Exercise brief: Extract from the entries below, exactly as given, only the lines from the line containing "2. Is every" to the line containing "3. Tensor prologue, waits.", both lines included.

━━━ Input data ━━━

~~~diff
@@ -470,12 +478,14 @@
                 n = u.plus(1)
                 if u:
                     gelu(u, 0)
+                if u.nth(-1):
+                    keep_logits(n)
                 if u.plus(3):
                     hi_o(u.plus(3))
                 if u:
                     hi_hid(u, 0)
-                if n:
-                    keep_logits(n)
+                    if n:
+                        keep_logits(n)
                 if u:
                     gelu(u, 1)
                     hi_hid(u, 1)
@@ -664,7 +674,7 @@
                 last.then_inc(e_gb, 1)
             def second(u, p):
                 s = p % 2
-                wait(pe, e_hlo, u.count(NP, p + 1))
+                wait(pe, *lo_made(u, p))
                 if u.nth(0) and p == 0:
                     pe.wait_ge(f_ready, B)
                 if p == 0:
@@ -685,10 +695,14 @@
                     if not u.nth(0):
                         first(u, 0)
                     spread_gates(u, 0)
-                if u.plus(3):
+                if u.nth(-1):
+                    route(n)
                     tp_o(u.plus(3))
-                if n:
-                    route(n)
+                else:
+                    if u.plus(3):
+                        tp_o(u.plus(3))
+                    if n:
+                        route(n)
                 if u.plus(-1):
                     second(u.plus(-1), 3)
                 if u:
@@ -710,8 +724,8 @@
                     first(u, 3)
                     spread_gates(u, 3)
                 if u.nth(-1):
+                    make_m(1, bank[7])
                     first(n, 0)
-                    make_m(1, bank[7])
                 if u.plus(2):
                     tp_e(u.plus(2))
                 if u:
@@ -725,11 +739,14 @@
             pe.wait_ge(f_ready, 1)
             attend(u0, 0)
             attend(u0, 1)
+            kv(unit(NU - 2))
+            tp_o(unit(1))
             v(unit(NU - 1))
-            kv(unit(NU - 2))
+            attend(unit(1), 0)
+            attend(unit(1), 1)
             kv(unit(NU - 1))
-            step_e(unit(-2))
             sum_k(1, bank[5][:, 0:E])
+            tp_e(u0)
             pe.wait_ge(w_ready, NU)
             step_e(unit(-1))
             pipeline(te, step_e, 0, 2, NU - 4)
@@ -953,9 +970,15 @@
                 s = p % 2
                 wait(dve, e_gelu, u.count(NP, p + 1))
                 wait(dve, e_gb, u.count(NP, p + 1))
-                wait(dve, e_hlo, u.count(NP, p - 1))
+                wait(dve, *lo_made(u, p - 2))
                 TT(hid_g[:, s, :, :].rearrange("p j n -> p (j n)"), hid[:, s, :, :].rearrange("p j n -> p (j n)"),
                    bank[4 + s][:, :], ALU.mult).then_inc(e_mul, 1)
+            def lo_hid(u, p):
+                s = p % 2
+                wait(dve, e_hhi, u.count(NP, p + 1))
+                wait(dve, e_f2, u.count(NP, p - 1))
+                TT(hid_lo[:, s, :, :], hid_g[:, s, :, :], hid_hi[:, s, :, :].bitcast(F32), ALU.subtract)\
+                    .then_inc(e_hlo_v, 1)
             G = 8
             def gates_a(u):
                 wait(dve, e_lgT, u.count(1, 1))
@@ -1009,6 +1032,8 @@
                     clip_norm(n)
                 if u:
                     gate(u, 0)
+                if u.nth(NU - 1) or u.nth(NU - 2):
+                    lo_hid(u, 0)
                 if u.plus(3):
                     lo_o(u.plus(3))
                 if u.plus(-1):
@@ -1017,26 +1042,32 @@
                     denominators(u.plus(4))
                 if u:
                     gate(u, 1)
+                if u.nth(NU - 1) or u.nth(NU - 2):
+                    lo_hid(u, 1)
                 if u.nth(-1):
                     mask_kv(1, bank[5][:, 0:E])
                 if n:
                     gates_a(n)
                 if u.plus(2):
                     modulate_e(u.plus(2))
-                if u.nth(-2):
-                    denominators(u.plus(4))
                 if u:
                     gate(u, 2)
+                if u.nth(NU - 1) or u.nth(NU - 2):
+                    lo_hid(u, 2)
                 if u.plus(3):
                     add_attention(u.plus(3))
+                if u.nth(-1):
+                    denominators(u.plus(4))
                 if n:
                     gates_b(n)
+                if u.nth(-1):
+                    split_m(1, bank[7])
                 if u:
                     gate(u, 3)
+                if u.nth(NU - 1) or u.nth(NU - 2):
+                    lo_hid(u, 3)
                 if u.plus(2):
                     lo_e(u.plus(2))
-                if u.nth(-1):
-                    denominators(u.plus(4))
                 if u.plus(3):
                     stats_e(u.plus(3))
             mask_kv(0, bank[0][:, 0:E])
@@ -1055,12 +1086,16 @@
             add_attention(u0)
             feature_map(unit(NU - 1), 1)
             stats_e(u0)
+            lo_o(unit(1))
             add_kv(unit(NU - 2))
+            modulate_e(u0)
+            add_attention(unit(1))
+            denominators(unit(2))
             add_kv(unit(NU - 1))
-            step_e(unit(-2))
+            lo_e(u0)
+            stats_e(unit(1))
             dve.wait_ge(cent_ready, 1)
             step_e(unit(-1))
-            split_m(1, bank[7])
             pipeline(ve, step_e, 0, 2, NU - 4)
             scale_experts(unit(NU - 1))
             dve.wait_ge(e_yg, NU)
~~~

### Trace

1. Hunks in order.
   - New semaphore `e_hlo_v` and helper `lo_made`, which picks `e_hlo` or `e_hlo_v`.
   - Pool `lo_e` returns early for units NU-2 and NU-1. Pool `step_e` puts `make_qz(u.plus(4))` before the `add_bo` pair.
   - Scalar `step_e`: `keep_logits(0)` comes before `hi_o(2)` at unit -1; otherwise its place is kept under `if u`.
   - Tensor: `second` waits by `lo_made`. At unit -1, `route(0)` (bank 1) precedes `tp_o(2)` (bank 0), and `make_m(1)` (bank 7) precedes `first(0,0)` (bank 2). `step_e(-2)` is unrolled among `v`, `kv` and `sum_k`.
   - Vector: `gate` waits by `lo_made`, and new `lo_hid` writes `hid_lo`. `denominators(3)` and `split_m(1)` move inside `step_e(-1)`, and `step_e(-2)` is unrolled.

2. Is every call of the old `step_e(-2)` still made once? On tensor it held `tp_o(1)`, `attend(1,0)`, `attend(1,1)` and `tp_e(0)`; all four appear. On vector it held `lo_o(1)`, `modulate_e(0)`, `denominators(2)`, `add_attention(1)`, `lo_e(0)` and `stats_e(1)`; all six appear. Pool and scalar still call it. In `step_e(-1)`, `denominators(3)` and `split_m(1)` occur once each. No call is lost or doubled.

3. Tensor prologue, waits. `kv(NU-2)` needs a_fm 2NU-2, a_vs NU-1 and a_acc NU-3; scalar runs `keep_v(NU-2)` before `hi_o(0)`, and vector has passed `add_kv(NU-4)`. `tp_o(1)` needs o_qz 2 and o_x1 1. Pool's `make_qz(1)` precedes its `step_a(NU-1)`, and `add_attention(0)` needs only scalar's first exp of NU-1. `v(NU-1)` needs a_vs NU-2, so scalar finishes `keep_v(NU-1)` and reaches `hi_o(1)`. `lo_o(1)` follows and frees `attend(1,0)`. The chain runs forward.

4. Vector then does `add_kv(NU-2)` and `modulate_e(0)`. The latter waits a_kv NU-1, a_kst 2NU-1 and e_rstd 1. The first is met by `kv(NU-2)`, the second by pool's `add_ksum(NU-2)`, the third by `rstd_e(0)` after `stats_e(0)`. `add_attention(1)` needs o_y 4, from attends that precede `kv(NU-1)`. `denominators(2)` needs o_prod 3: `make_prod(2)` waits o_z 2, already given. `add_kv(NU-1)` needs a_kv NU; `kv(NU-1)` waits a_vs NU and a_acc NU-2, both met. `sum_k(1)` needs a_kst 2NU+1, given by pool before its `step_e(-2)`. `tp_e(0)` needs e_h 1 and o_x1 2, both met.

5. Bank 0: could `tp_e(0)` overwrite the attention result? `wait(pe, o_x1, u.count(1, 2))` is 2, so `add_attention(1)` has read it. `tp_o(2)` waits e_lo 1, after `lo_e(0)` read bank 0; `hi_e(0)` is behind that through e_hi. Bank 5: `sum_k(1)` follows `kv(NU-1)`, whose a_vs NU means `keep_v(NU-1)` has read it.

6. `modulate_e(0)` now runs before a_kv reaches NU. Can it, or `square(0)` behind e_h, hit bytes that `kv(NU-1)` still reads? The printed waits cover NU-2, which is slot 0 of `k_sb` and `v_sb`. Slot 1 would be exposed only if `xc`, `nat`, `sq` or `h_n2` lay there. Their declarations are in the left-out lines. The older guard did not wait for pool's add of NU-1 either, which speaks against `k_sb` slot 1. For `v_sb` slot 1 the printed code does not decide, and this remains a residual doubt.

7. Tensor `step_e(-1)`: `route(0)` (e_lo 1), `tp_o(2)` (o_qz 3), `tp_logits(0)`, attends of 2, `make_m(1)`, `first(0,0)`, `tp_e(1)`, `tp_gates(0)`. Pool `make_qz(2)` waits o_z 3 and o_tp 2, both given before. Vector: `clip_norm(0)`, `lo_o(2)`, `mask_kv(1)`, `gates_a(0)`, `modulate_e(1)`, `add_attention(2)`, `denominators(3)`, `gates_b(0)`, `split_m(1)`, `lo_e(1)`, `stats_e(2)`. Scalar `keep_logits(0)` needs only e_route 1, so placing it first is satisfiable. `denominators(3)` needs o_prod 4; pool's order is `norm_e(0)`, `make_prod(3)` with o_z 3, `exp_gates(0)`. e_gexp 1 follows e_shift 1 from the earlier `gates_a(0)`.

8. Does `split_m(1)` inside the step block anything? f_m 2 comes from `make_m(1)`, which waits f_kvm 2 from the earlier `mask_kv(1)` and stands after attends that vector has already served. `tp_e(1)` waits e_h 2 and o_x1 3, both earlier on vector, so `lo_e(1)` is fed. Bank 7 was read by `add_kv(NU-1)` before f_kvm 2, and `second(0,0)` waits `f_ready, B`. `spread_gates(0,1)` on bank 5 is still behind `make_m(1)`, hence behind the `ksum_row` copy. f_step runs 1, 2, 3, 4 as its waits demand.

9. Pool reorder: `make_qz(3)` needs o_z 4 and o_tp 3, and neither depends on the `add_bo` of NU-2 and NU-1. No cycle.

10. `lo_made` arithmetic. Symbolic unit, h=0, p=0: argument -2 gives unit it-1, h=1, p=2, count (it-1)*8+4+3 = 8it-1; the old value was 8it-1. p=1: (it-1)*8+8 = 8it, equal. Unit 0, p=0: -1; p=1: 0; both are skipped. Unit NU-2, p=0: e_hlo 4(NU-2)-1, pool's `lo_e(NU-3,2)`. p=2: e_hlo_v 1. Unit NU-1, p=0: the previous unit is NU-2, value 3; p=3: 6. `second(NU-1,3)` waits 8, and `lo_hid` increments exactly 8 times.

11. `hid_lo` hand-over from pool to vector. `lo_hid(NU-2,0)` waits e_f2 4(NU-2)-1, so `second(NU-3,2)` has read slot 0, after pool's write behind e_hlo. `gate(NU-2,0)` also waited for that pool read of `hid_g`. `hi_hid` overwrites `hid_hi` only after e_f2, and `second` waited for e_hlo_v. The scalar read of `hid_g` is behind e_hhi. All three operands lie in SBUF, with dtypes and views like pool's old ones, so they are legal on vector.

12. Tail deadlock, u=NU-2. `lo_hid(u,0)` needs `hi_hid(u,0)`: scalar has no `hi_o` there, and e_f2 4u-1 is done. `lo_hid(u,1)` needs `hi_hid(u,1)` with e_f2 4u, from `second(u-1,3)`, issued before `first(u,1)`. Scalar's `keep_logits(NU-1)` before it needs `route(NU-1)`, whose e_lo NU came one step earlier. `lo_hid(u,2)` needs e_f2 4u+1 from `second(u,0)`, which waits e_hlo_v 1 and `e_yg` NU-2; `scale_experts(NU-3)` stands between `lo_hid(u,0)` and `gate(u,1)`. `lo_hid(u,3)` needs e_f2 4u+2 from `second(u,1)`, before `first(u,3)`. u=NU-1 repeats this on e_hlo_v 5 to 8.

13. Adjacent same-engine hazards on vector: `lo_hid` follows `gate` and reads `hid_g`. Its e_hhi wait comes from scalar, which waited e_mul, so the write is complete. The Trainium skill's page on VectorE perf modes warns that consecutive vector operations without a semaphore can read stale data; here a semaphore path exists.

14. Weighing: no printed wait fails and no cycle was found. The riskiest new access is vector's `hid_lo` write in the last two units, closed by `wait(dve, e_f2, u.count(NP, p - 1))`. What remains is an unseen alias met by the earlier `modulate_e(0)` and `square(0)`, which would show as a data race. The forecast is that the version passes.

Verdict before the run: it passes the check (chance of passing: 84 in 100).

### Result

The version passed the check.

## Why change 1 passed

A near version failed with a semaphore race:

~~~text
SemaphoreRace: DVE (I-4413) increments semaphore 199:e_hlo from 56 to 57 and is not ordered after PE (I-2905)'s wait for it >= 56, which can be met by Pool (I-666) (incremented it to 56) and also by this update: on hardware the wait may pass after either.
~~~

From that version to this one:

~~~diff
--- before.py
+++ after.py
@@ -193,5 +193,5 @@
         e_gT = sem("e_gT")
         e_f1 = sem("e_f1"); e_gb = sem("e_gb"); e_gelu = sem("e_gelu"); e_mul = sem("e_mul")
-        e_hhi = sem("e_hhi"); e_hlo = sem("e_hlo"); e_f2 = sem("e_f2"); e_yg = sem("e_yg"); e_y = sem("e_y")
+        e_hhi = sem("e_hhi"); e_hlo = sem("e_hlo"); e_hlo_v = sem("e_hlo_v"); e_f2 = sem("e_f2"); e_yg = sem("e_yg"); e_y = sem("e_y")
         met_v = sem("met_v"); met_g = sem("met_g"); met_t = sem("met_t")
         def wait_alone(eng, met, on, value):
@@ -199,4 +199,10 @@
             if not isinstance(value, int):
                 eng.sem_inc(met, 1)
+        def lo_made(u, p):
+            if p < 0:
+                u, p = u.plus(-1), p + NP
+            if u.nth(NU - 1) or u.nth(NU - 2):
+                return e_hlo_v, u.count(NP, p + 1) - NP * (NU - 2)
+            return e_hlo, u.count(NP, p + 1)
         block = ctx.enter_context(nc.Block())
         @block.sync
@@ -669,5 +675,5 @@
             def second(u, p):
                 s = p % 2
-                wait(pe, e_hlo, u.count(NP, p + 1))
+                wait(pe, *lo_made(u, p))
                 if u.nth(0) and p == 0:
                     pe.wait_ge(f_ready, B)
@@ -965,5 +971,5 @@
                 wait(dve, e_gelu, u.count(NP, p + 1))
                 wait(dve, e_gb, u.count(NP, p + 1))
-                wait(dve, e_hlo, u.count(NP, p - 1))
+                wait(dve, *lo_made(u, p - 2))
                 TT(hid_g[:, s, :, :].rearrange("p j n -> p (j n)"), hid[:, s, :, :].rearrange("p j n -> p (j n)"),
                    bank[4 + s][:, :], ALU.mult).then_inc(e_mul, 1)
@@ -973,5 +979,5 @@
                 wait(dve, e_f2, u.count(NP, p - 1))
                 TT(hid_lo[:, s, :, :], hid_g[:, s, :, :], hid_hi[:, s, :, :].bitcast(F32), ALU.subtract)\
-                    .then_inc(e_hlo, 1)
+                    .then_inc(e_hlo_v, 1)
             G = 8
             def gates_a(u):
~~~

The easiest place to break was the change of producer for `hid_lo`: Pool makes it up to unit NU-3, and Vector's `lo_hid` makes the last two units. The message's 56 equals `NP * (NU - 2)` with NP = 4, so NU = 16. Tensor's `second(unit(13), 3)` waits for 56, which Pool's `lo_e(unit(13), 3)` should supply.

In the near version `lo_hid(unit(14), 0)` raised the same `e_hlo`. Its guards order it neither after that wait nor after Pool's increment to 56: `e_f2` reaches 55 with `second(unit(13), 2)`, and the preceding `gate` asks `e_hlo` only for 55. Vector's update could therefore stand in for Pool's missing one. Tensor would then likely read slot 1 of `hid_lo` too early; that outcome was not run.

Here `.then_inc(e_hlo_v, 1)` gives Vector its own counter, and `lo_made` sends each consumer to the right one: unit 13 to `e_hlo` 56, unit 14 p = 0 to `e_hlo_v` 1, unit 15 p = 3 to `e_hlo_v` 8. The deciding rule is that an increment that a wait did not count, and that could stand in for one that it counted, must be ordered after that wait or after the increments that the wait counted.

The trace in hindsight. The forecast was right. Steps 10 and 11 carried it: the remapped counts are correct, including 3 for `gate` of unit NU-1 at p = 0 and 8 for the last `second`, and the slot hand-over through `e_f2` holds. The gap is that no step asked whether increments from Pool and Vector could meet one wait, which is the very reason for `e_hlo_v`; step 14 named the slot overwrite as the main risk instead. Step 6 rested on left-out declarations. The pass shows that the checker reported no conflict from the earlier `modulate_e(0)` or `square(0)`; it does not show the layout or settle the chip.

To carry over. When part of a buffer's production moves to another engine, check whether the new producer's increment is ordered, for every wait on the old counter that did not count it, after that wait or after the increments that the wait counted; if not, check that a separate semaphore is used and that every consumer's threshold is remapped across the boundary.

━━━

Answer area:
2. Is every call of the old `step_e(-2)` still made once? On tensor it held `tp_o(1)`, `attend(1,0)`, `attend(1,1)` and `tp_e(0)`; all four appear. On vector it held `lo_o(1)`, `modulate_e(0)`, `denominators(2)`, `add_attention(1)`, `lo_e(0)` and `stats_e(1)`; all six appear. Pool and scalar still call it. In `step_e(-1)`, `denominators(3)` and `split_m(1)` occur once each. No call is lost or doubled.

3. Tensor prologue, waits. `kv(NU-2)` needs a_fm 2NU-2, a_vs NU-1 and a_acc NU-3; scalar runs `keep_v(NU-2)` before `hi_o(0)`, and vector has passed `add_kv(NU-4)`. `tp_o(1)` needs o_qz 2 and o_x1 1. Pool's `make_qz(1)` precedes its `step_a(NU-1)`, and `add_attention(0)` needs only scalar's first exp of NU-1. `v(NU-1)` needs a_vs NU-2, so scalar finishes `keep_v(NU-1)` and reaches `hi_o(1)`. `lo_o(1)` follows and frees `attend(1,0)`. The chain runs forward.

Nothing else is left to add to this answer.